What is the Children’s Online Privacy Protection Act (COPPA)?
The Children’s Online Privacy Protection Act or COPPA is a federal law enacted in 1998 that protects the privacy of children under the age of 13 in relation to internet usage. The goal of the law is to give parents control over what information their young children are able to access while using the internet. The law takes into account the dynamic nature of the internet and applies to commercial websites and online services that collect, use, or disclose personal information from children under the age of 13, as well as third parties that may also collect personal information from children, such as information collected by an ad network for the purposes of targeted marketing campaigns.

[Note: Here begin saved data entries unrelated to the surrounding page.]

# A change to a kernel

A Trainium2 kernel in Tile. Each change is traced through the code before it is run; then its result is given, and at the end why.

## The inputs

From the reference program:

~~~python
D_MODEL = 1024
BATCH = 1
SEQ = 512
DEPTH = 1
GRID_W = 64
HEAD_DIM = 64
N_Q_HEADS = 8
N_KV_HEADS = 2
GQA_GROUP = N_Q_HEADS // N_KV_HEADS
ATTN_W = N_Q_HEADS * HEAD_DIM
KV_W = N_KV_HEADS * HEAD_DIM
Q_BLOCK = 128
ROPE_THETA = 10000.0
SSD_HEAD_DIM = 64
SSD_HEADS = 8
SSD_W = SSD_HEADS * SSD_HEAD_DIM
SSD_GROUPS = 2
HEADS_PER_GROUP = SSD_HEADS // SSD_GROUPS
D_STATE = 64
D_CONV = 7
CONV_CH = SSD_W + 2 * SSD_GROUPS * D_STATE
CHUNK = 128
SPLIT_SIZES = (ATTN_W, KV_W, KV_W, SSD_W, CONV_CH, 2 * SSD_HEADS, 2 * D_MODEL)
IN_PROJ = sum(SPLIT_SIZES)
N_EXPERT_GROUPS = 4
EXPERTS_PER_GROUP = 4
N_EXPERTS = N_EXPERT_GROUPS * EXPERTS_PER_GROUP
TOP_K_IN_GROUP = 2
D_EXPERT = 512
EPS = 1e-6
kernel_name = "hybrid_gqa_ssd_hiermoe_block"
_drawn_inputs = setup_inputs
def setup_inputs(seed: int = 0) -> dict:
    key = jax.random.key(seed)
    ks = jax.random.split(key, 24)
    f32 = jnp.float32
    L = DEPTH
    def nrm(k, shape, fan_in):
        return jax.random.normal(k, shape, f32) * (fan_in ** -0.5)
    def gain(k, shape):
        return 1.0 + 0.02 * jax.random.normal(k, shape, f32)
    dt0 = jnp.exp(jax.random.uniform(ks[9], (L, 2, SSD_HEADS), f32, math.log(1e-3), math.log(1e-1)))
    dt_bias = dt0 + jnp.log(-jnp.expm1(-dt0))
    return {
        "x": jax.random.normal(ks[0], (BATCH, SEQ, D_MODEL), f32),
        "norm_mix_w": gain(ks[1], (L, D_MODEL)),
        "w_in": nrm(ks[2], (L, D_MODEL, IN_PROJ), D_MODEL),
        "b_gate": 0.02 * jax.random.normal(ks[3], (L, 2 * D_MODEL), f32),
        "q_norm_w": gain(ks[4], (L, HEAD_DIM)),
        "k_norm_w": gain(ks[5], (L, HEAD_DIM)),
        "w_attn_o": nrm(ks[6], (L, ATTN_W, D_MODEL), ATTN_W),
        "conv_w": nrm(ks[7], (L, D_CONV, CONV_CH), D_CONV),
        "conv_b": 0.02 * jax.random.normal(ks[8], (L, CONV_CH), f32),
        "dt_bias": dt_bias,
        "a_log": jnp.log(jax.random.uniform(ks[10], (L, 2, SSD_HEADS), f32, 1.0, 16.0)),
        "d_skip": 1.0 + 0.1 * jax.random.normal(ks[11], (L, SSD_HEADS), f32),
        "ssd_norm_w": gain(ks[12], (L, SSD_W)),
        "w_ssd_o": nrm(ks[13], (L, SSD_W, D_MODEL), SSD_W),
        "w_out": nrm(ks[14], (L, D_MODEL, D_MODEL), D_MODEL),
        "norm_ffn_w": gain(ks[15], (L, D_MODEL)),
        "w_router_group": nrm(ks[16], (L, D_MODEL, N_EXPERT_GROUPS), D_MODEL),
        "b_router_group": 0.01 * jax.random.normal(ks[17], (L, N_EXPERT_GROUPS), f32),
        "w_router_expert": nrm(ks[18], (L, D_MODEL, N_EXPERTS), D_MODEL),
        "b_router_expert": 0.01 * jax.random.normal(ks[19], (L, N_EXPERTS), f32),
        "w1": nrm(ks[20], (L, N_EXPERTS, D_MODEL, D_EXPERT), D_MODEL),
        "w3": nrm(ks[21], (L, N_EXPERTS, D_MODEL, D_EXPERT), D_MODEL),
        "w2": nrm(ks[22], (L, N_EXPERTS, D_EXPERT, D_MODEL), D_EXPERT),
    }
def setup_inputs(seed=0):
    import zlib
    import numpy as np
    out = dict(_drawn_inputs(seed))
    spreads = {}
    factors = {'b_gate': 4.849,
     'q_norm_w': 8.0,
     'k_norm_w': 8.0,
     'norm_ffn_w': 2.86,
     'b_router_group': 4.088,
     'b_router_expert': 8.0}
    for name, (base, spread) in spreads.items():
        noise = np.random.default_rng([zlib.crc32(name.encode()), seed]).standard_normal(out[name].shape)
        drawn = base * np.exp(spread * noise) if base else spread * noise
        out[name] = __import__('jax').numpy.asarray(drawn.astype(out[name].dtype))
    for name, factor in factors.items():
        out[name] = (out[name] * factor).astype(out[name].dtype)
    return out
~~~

Moreover, the COPPA also applies to operators of general websites or online services with actual knowledge that they are collecting, using, or disclosing personal information of children under the age of 13. The COPPA also outlines various factors in determining whether or not a website is specifically designed or marketed towards children including the subject matter, visual content, use of animated characters, and the music or audio content of the website, among a host of others. Under the COPPA, operators of websites and online services are obliged to do the following:
- Post a comprehensive and clear online privacy policy describing their information practices in regards to personal information collected from children online
- Provide direct notice to parents and obtain verifiable parental consent before collecting a child’s information online, with limited exception
- Give parents the option to consent to the operator’s collection and internal use of a child’s information while prohibiting the operator from disclosing this information to third parties, unless this disclosure is integral to the site or service and is made clear to parents
- Provide parents access to their children’s information and provide them with the opportunity to review and or have this information deleted at their request
- Give parents the opportunity to prevent the further online collection or use of their child’s personal information
- Maintain the confidentiality, security, and integrity of any information that is collected from children, and ensure that any third party who receives this information also maintains the confidentiality, security, and integrity of the information
- Retain information collected from a child online for only as long as is necessary to fulfill the purpose for which this information was collected, and delete this information by taking reasonable measures to protect against any unauthorized use or disclosure
- Never make a child’s online participation in an online activity conditional upon that child providing their personal information, unless their personal information is reasonably necessary to participate in said activity
What forms of personal information are covered by the COPPA?
The COPPA defines personal information in the following categories:
- First and last name
- A home or other form of physical address including a street name, apartment number, and the name of a city or town
- Online contact information
- A screen or username that functions as or in relation to online contact information
- A telephone number
- A social security number
- Any other consistent online identifier that can be used to recognize a user over time or across multiple websites or online services
- A video, photo, or audio file that contains a child’s image or voice
- Geolocation information that can be used to identify a street name, city, or town
- Information concerning a child or their parents that the operator collects online and uses in combination with any of the identifiers detailed above
What are the penalties for violating COPPA?
Operators of online websites who are found guilty of violating the COPPA can face a fine of up to $43,792 for each individual violation. These fines are issued by the Federal Trade Commission, and are based upon a variety of factors. These factors include the severity of the violation in question, whether the operator has previously been found guilty of violating the COPPA, the number of children involved in the violation, the type and amount of personal information that was collected, whether the information was shared with third parties, and the size of the website or company accused of said violation. Based on these various factors, some online businesses have been fined hundreds of millions of dollars in relation to COPPA violations.
To provide an example of the potential severity of COPPA fines, Google LLC and its subsidiary YouTube LLC were forced to pay fines totaling 170 million in 2019 to the FTC and New York Attorney General respectively. These fines were based upon Youtube’s failure to provide consent to parents in relation to personal information they collected from children using the website. It was alleged that YouTube then used this information to generate millions of dollars through targeted ad campaigns. The settlement required Google and Youtube to pay $136 million to the FTC and another $34 million dollars to the New York Attorney General due to these companies’ violation of the COPPA.
Alternatively, the popular social media website TikTok, previously known as Musical.ly, was fined 5.7 million dollars by the FTC in 2019 in relation to COPPA violations. In the lawsuit, the FTC alleged that the website illegally collected personal information from children. Despite the fact the operators of Musical.ly knew how many children were using the app, they still failed to collect parental consent before collecting names, email addresses, and other forms of personally identifiable information. As a result, the actions of the company constituted a COPPA violation.
The goal of the COPPA was to provide children with some modicum of protection when sharing their personal information over the internet. While COPPA cannot prevent children from lying about their age when signing up for online accounts or sites, it does provide parents with an avenue for recourse when a child’s personal information is disclosed improperly. Moreover, it sets a guideline for operators of websites to follow in order to avoid this improper disclosure. As children are obviously not adults who can legally consent to have their information collected over the internet, it is important that there is legislation in place to protect their personal information and privacy.